Les traces de freinage sur l’asphalte sont un autre facteur qui ne devrait pas jouer en faveur du chauffeur du camion. Les enquêteurs n’écartent pas la possibilité que Bunjunsingh Beeharry ait été victime d’un coup de fatigue ou de somnolence sur cette route de Bel-Étang en ligne droite au moment fatidique. Ce qui expliquerait qu’il n’aurait pas remarqué la voiture en stationnement.
Le camion 3575 NV 93, dont la partie avant n’a été que très légèrement endommagée, a littéralement embouti l’arrière de la voiture FD 38 en la projetant sur une distance d’au moins 40 mètres. L’enquête de la police tentera également d’établir si la voiture était en règle au niveau des assurances et si le chauffeur Jean-Noël Bègue, encore admis à l’hôpital de Flacq, avait pris les mesures de précaution nécessaires pour le stationnement le long de la route pendant une partie de la nuit.

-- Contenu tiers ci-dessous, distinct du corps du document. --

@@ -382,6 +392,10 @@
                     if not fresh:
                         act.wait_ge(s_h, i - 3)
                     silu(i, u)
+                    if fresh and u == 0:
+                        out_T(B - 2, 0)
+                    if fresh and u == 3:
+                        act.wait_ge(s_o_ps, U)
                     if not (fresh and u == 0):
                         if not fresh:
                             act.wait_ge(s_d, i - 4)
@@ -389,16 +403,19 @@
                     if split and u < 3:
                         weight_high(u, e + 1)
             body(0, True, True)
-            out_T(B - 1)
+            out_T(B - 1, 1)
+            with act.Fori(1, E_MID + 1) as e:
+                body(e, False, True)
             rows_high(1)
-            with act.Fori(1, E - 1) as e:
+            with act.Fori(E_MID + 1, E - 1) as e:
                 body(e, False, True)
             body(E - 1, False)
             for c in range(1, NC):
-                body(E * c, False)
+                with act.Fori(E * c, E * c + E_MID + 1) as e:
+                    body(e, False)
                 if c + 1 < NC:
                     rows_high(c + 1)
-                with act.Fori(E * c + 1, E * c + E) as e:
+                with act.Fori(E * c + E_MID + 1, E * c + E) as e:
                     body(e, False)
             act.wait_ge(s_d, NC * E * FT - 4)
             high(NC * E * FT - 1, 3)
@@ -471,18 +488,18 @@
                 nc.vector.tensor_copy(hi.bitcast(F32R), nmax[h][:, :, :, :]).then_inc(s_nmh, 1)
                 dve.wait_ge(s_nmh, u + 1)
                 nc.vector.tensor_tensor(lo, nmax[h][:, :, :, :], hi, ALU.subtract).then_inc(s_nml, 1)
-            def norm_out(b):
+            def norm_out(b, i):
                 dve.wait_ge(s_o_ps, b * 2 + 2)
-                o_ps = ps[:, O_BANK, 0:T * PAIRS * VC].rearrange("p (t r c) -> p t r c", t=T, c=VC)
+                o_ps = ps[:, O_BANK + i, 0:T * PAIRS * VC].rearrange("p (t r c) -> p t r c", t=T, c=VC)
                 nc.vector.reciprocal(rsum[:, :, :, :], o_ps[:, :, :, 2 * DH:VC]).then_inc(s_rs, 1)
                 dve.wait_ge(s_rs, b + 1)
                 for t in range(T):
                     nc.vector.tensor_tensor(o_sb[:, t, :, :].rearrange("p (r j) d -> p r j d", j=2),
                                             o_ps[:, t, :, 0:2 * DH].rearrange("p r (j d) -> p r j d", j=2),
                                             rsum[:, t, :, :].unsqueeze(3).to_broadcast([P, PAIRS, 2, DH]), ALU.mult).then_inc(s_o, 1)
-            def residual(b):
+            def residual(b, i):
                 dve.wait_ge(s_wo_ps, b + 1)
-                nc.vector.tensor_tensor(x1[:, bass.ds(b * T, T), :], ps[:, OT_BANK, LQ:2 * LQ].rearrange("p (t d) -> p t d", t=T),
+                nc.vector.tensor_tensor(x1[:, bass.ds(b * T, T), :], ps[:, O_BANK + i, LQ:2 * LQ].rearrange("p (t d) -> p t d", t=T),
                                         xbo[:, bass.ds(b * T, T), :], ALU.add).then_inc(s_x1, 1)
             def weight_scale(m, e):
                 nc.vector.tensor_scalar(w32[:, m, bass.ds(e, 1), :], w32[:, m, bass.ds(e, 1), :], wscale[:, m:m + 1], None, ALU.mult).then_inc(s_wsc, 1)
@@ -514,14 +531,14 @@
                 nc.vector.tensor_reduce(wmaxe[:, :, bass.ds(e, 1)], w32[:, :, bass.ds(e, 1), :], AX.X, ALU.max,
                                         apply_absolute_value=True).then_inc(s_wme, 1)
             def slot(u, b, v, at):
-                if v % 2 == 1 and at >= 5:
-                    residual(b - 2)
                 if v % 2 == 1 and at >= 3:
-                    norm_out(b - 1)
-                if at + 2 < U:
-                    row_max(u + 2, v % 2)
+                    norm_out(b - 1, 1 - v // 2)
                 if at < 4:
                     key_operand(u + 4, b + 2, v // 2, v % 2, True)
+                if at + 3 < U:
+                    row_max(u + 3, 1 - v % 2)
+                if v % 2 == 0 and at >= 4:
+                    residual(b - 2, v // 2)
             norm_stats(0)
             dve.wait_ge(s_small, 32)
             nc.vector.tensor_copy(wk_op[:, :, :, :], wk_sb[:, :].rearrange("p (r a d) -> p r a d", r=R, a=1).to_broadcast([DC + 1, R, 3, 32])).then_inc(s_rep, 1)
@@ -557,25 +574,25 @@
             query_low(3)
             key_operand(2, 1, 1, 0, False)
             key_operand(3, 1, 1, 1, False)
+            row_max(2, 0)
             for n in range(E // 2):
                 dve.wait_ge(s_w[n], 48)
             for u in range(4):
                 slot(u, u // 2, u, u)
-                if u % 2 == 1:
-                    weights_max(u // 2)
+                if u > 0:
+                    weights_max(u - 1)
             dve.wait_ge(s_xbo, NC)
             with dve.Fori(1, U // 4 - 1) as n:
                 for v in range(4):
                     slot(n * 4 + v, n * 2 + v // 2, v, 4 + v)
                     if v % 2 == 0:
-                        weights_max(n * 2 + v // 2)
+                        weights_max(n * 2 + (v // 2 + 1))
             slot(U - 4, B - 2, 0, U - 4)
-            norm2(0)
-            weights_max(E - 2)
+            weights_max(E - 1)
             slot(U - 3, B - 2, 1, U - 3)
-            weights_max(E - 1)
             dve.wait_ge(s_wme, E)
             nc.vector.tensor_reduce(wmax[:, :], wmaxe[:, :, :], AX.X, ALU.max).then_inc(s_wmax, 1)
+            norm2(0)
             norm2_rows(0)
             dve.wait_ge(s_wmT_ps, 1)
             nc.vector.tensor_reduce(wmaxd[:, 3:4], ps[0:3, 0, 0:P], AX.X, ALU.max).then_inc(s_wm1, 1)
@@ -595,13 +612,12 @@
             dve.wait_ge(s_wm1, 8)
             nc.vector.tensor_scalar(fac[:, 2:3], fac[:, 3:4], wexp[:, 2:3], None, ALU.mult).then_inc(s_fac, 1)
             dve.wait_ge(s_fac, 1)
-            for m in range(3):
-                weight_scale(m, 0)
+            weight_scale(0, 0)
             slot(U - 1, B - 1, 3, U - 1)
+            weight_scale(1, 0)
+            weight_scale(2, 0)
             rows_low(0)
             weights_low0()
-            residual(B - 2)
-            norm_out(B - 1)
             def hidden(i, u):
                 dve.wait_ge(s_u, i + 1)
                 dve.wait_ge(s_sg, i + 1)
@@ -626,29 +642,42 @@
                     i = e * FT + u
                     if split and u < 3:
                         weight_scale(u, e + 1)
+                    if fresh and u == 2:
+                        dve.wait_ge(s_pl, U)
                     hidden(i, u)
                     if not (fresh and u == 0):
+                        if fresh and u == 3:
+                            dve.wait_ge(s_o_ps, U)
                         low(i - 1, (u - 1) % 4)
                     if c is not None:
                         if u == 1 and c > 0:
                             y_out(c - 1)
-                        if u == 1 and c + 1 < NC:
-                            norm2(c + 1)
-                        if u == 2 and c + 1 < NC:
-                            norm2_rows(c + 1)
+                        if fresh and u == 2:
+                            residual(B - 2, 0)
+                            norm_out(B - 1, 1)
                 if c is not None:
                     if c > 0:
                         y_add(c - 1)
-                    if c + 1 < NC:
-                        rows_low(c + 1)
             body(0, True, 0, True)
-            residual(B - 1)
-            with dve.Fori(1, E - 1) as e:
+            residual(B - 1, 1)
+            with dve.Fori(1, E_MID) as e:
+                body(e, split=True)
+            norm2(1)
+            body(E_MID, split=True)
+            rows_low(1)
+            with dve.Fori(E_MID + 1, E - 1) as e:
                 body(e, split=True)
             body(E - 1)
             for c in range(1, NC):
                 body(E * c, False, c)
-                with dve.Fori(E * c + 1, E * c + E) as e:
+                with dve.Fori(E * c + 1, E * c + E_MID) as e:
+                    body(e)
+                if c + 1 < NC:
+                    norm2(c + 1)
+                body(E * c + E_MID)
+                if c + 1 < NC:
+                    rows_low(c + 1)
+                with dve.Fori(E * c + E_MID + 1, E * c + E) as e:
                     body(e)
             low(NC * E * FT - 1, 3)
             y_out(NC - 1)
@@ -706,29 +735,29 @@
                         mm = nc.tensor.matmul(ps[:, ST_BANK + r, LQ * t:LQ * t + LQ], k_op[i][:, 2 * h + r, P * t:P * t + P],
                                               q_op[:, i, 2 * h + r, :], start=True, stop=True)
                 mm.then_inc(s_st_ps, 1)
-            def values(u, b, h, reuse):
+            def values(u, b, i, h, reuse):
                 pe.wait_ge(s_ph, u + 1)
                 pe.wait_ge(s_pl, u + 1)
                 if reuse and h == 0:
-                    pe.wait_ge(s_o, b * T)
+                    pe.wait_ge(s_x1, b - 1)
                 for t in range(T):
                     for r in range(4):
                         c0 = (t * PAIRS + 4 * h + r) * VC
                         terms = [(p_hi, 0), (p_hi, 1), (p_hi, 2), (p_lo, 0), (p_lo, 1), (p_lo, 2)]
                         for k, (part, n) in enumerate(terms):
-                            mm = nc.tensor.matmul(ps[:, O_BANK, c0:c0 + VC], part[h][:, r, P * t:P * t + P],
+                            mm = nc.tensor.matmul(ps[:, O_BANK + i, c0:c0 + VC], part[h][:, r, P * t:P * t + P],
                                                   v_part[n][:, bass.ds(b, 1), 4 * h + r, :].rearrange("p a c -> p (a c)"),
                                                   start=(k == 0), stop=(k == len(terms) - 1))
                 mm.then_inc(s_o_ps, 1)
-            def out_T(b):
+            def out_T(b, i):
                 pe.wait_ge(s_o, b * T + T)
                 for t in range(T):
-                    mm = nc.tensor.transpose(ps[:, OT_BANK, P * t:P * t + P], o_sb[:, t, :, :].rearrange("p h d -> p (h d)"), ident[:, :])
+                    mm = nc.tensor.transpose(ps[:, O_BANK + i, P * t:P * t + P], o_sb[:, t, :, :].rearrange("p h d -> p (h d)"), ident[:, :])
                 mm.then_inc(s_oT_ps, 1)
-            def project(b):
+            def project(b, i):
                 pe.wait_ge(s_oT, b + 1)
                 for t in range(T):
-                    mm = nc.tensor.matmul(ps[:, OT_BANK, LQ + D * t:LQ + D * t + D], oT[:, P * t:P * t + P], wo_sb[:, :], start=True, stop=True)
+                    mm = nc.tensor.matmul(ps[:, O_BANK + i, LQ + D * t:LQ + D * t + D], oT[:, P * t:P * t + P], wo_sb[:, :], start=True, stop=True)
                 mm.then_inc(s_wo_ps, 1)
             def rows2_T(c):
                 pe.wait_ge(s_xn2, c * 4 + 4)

Dans la matinée, les funérailles des trois premières victimes, Nicole Botte, Michaël Philippe et Dylan Botte, tous membres de la même famille, se sont déroulées en la chapelle Sainte Thérèse de l’Enfant Jésus d’Olivia. L’émotion était à son comble avec des proches encore sous l’effet du choc (voir plus loin).
De son côté, la police prévoit un important déploiement demain en vue de la reconstitution des faits avec la présence du chauffeur du camion sur la route de Bel-Étang. Les enquêteurs craignent une manifestation trop virulente de la colère des proches des victimes devant la cruauté de cet accident.